Czy warto kupić samochód premium?

Anonim

Zanim zagłębimy się w temat, który jest mottem tej kroniki, nie będzie bezużyteczne cofnięcie się o 15 lat i odwiedzenie przemysłu samochodowego przed nowym tysiącleciem. Czas, kiedy utylitaryści skromniejszych marek byli szczerze szczątkowi w porównaniu z członkami rodziny bardziej prestiżowych marek. W tych pierwszych klimatyzacja była zwykle opcją (droga), poduszki powietrzne były obecne tylko po stronie kierowcy, silniki były słabe, przestrzeń była ograniczona, a standardowe wyposażenie ograniczone. W ciągu kilku sekund rozmowa przebiegła inaczej…

Ogólnie rzecz biorąc, media były po prostu: mediami. Były używane do małych wycieczek i ograniczały się do dłuższych podróży. Z rodziną i bagażem sprawa się pogorszyła. Zachowanie pozostawiało wiele do życzenia, komfort podążał tą samą linią, a przepaść jakościowa i technologiczna dla pozostałych segmentów była notoryczna.

Wracając do teraźniejszości, od tanich marek do marek premium, przemysł motoryzacyjny ewoluował tak bardzo, że istnieją minimalne standardy, które spełniają wszystkie samochody, nawet te najbardziej skromne. Przycisk klimatyzacji jest teraz obecny w każdej kabinie, ochrona (aktywna i pasywna) nie jest już opcją, a inne urządzenia stają się coraz bardziej demokratyzowane. Tempomat, elektryczne szyby, centralny zamek, radio godne swojej nazwy, GPS...

Paradygmatycznymi przykładami tej ewolucji są wzory użytkowe (segment B) i marki niskobudżetowe. Są większe, rygor konstrukcji szczerze mówiąc dobry, silniki nowoczesne, a wyposażenie obfite. Nie idź na kompromis w żadnej dziedzinie. Tak więc, gdyby pytanie było czysto racjonalne, trudno byłoby nie patrzeć na te samochody jako na prawdziwą alternatywę dla propozycji premium, ponieważ robią wszystko, co robią za ułamek ceny: podróżują z punktu A do punktu B.

Premium nadal ma sens?

Jednak wybór między jednym a drugim nie jest już tak racjonalnym pytaniem jak w przeszłości.
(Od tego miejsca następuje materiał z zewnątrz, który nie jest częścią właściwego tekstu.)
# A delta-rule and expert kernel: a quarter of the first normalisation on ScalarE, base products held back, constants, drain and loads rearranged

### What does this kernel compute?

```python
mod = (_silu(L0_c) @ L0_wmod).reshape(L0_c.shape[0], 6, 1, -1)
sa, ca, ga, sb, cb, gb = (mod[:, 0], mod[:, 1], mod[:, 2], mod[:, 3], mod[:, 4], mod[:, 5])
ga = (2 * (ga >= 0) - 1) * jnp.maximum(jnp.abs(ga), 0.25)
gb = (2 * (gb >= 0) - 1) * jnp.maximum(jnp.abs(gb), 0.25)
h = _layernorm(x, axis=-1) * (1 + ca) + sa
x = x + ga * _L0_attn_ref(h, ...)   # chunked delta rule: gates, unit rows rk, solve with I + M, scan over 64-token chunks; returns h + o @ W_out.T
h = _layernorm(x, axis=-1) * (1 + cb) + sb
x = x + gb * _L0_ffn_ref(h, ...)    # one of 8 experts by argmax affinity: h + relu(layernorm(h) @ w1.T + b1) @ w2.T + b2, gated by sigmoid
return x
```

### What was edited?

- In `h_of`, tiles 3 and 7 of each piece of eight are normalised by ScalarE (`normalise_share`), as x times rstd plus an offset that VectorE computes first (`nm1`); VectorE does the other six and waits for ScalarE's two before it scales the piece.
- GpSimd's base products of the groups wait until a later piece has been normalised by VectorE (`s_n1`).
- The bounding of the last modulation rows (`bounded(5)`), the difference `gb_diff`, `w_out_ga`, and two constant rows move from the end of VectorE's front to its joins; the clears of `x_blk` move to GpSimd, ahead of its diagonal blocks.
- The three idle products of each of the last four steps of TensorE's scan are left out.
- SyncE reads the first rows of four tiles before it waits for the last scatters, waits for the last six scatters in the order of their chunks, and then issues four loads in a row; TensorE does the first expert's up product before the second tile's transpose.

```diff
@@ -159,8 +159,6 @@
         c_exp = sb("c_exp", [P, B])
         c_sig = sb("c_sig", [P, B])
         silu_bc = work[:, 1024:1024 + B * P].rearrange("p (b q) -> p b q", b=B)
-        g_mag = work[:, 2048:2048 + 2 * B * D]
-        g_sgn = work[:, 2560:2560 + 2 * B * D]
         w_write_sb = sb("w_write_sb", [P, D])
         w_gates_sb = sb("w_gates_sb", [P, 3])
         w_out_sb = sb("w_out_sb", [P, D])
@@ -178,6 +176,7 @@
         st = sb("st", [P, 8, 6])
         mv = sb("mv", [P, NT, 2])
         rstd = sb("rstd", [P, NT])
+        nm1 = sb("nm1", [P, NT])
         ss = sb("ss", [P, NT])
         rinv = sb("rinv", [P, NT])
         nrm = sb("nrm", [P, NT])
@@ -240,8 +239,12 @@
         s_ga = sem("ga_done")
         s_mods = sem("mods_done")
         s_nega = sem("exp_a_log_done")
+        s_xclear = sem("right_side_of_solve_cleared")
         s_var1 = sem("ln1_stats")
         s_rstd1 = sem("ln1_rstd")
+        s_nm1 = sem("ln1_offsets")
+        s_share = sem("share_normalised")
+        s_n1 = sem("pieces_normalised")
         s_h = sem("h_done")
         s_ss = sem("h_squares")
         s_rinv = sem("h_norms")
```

Po rozwiązaniu kwestii bezpieczeństwa, zamieszkiwania i komfortu, dzisiaj rozróżnienie marek premium na marki o niskich kosztach odbywa się przede wszystkim na podstawie projektu, zawartości technologicznej, wydajności i wyrafinowania. To jest wartość dodana dzisiaj, bardziej niż kiedykolwiek.

O ile kilka lat temu wybór między jednym a drugim musiał wiązać się – pomijając sprawy finansowe… – z pewnymi racjonalnymi założeniami, to dziś te same założenia mają coraz bardziej emocjonalny charakter. Kiedy wszyscy oferują już zadowalający poziom bezpieczeństwa i komfortu, składki musiały zacząć oferować coś więcej. Dlatego też inwestycje marek premium w seksapil swoich samochodów rosną.

Samochód nie jest już tylko transportem, ale przedłużeniem naszej osobowości, deklaracją tego, kim jesteśmy i co lubimy robić. Odpowiadając na pierwsze pytanie: Składki mają zatem dziś tyle samo sensu, co w przeszłości. Może nawet więcej, dzięki markom.

Mimo to czasami zadaję sobie pytanie: co bym zrobił z tymi wszystkimi pieniędzmi? Rzeczywiście dużo. Prawda jest taka, że z jednej strony niskie koszty są dziś dobre, a składki lepsze niż kiedykolwiek. Niezależnie od tego, który portfel zdecyduje, w każdym razie będziemy dobrze obsłużeni. W przeszłości może tak nie było.